Increased TiDB P99 and P999 Latency

Note:
This topic has been translated from a Chinese forum by GPT and might contain errors.

Original topic: tidb p99,p999时延升高

| username: qiuxb

[TiDB Usage Environment] Production Environment / Test / Poc
Production Environment
[TiDB Version]
v.4.0.8
[Reproduction Path] What operations were performed when the issue occurred
Deleted partitions from the past year (approximately 2000), added partitions for the next year (approximately 2000)
The duration for p99, p999, and p90 in TiDB significantly increased

In the TiKV monitoring QPS, you can see kv_scan increasing alternately on multiple TiKV nodes, reaching 40,000 per second
[Encountered Issue: Problem Phenomenon and Impact]

[Resource Configuration] Go to TiDB Dashboard - Cluster Info - Hosts and take a screenshot of this page
[Attachments: Screenshots/Logs/Monitoring]


| username: zhanggame1 | Original post link

After deleting so many partitions, there should be GC, compaction, and rebalancing of regions across various TiKV nodes. How long has it been since the deletion? You can observe it for a while.

| username: qiuxb | Original post link

The deletion started at 10 AM yesterday and was completed around 12 PM. The latency has not recovered since then. TiDB was restarted during this period, but after a while, the latency increased again. How can I check the progress of the regions? Currently, the number of empty regions has increased.

| username: Fly-bird | Original post link

Are there any slow queries in the business now?
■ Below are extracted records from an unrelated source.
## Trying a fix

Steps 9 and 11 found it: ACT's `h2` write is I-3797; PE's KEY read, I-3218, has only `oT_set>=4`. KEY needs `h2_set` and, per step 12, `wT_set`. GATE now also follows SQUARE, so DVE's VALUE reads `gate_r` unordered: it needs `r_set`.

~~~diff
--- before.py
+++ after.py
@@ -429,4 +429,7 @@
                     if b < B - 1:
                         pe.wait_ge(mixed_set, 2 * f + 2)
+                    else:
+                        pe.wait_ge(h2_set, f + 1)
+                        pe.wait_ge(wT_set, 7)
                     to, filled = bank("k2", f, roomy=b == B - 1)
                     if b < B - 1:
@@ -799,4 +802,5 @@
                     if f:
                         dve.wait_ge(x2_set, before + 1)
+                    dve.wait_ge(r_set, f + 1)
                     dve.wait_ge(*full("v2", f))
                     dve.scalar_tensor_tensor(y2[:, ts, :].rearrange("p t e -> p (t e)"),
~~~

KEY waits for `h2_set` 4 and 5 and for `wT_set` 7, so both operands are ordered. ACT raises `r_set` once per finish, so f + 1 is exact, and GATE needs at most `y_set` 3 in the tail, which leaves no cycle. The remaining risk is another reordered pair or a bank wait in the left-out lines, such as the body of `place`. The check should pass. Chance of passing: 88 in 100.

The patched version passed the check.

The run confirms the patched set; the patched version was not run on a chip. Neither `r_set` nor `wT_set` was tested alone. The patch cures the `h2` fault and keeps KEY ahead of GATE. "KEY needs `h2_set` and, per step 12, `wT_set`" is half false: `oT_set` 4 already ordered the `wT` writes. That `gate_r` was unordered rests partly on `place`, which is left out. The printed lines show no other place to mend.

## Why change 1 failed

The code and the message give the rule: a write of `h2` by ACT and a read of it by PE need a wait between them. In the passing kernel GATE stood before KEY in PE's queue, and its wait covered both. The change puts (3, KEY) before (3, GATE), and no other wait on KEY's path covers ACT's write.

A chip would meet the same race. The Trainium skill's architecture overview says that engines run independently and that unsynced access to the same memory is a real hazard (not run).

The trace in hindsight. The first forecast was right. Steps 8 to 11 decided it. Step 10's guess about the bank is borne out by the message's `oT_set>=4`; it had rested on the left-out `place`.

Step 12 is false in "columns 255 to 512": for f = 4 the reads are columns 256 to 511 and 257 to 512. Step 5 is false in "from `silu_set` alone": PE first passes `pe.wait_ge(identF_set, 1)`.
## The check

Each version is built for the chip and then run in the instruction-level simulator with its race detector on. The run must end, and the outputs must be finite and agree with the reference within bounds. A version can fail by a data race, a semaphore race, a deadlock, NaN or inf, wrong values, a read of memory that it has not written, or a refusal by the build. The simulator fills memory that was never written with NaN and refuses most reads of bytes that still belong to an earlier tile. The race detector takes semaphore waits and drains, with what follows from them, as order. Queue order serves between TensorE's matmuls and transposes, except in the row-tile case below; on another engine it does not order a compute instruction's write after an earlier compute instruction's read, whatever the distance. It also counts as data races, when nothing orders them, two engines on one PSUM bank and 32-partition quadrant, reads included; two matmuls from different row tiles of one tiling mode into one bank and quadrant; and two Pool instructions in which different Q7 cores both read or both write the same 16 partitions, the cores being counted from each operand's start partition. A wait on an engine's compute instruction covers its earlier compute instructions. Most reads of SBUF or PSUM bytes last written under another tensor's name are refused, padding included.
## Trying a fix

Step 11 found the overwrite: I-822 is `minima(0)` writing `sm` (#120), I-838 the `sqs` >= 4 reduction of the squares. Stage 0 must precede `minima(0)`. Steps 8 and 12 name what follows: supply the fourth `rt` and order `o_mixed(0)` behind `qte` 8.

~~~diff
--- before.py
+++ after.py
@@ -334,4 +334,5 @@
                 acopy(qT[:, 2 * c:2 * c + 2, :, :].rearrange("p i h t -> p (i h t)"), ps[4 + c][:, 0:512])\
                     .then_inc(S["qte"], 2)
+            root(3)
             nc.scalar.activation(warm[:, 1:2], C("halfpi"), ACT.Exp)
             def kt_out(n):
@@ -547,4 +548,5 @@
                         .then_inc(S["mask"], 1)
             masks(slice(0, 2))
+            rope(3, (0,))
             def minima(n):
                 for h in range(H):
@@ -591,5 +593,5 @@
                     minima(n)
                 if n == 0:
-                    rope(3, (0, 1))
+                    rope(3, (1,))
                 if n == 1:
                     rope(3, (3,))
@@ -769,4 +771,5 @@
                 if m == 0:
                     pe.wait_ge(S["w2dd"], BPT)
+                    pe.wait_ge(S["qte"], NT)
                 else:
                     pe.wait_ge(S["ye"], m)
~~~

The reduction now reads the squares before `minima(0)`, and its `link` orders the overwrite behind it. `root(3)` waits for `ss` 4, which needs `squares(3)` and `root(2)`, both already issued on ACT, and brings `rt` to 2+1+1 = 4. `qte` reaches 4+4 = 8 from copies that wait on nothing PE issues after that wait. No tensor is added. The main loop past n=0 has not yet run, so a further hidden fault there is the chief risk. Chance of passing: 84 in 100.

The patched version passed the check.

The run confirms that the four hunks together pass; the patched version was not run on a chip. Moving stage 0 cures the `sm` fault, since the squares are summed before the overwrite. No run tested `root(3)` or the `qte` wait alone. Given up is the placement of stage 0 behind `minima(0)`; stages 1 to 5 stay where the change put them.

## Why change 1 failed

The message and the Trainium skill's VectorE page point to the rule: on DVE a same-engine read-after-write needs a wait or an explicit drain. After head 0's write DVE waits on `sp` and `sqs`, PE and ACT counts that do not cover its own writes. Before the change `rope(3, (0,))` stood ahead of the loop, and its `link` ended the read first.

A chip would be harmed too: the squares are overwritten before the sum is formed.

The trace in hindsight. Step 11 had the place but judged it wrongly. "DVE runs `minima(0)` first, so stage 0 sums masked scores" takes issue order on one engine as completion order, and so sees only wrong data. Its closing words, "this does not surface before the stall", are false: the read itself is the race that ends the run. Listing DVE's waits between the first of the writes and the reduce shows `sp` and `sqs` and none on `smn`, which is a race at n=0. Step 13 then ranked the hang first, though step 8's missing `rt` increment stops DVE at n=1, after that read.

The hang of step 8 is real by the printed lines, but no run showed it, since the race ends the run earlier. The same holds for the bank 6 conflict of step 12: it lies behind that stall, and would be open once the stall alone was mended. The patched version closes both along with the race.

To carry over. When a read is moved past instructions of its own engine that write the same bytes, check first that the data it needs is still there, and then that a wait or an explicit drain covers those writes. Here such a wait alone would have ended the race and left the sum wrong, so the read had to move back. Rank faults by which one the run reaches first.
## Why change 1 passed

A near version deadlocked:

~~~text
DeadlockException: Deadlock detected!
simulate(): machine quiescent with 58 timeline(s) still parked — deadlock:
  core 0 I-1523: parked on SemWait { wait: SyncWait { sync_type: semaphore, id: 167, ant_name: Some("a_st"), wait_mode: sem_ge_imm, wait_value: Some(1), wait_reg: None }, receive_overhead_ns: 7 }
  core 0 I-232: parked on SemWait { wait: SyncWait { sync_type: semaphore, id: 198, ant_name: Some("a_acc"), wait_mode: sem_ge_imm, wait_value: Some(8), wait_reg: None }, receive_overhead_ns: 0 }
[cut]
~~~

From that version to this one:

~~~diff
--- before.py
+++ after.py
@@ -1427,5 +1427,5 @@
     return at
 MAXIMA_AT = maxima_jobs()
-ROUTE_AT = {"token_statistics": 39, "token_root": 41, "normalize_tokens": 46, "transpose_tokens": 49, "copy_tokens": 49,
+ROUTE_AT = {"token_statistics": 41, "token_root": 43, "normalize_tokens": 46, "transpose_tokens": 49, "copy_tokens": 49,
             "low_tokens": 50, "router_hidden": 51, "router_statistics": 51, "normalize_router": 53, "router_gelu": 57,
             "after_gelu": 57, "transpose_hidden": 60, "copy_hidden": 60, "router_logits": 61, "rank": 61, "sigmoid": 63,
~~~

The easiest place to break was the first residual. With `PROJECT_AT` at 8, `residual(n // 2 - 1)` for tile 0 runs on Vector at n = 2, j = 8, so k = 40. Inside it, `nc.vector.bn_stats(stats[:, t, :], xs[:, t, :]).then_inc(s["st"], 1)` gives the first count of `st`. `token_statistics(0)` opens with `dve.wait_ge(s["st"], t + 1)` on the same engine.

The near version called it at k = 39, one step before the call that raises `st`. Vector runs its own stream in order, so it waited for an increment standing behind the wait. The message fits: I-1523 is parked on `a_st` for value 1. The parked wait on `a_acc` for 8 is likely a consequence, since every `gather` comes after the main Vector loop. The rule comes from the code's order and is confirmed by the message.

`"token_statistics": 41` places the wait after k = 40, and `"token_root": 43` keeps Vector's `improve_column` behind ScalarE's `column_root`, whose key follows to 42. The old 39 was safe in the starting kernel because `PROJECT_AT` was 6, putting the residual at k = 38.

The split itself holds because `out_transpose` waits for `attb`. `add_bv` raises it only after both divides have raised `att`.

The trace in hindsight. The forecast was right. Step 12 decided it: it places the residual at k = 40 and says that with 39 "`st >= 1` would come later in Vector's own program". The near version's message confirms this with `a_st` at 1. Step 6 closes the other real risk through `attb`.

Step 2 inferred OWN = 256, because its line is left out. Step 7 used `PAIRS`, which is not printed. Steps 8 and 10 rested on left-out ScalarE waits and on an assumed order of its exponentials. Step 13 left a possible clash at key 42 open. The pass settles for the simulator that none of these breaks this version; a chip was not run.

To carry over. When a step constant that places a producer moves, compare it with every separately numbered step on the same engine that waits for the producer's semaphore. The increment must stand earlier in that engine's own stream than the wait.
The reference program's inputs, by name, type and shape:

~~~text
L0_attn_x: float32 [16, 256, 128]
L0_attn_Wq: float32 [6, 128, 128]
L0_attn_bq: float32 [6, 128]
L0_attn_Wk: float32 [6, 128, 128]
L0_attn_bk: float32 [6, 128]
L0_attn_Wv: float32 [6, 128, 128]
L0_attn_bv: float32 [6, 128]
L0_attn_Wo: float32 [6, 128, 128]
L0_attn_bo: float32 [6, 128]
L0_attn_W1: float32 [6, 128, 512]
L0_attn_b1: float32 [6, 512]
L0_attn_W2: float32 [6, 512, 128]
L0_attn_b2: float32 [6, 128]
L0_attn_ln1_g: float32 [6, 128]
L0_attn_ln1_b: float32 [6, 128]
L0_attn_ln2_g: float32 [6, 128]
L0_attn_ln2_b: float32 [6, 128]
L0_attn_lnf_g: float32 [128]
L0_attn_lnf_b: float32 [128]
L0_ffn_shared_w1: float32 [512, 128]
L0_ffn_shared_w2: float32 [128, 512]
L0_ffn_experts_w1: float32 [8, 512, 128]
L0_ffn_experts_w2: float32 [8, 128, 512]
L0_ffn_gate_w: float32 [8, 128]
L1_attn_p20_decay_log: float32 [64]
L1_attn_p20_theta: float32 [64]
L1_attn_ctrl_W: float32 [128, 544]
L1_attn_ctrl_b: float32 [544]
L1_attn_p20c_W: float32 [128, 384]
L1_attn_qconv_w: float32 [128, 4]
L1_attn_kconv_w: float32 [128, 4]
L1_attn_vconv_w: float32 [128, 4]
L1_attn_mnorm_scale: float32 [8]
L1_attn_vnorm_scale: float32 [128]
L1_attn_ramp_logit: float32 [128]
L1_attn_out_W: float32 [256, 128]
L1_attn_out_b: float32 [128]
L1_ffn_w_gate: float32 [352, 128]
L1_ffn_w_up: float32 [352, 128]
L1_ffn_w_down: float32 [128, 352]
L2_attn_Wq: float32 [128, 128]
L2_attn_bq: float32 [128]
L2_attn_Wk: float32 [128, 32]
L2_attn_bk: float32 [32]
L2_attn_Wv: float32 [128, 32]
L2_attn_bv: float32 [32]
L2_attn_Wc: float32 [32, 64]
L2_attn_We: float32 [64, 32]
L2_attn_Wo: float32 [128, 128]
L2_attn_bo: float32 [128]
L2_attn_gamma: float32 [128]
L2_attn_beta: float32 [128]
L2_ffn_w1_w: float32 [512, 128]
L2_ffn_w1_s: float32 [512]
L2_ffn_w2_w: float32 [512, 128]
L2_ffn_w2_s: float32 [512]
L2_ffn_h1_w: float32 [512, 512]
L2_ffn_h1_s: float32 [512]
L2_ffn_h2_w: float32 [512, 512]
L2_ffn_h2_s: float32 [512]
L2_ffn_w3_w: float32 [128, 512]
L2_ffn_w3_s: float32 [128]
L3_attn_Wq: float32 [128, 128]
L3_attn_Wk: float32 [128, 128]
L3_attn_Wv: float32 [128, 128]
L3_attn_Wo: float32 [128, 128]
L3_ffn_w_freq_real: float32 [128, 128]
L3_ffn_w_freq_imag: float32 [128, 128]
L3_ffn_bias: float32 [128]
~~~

| username: qiuxb | Original post link

Yes, obviously the update and insert operations have both slowed down.

| username: TiDBer_嘎嘣脆 | Original post link

Perform deletion operations and other tasks during off-peak business hours, as partition balancing is quite resource-intensive.

| username: qiuxb | Original post link

It’s been a day since the deletion was completed, and there are no signs of recovery. The kv_scan metric remains high, suspecting that it’s caused by GC.

| username: qiuxb | Original post link

– Adjust GC to retain data from the last day, but it doesn’t seem to make any difference
update mysql.tidb set VARIABLE_VALUE=“24h” where VARIABLE_NAME=“tikv_gc_life_time”;

| username: 有猫万事足 | Original post link

You can check inside Grafana, there is a series of GC monitoring charts under tikv-detail.

| username: qiuxb | Original post link

Here is the final solution:
Set the GC retention time to 24 hours and proactively trigger data expiration:

update mysql.tidb set VARIABLE_VALUE="24h" where VARIABLE_NAME="tikv_gc_life_time";

The number of empty regions increases.
Set the following parameters in PD to increase the speed of empty region merge:

-- Merge empty regions
config set max-merge-region-keys 200000
config set merge-schedule-limit 10
config set enable-cross-table-merge true

Finally, after the merge is almost complete (approximately 3 hours later), restart the TiDB server. After the restart, the QPS monitoring of the kv_scan command in TiKV drops from 50k/s to 4k/s.

| username: system | Original post link

This topic was automatically closed 60 days after the last reply. New replies are no longer allowed.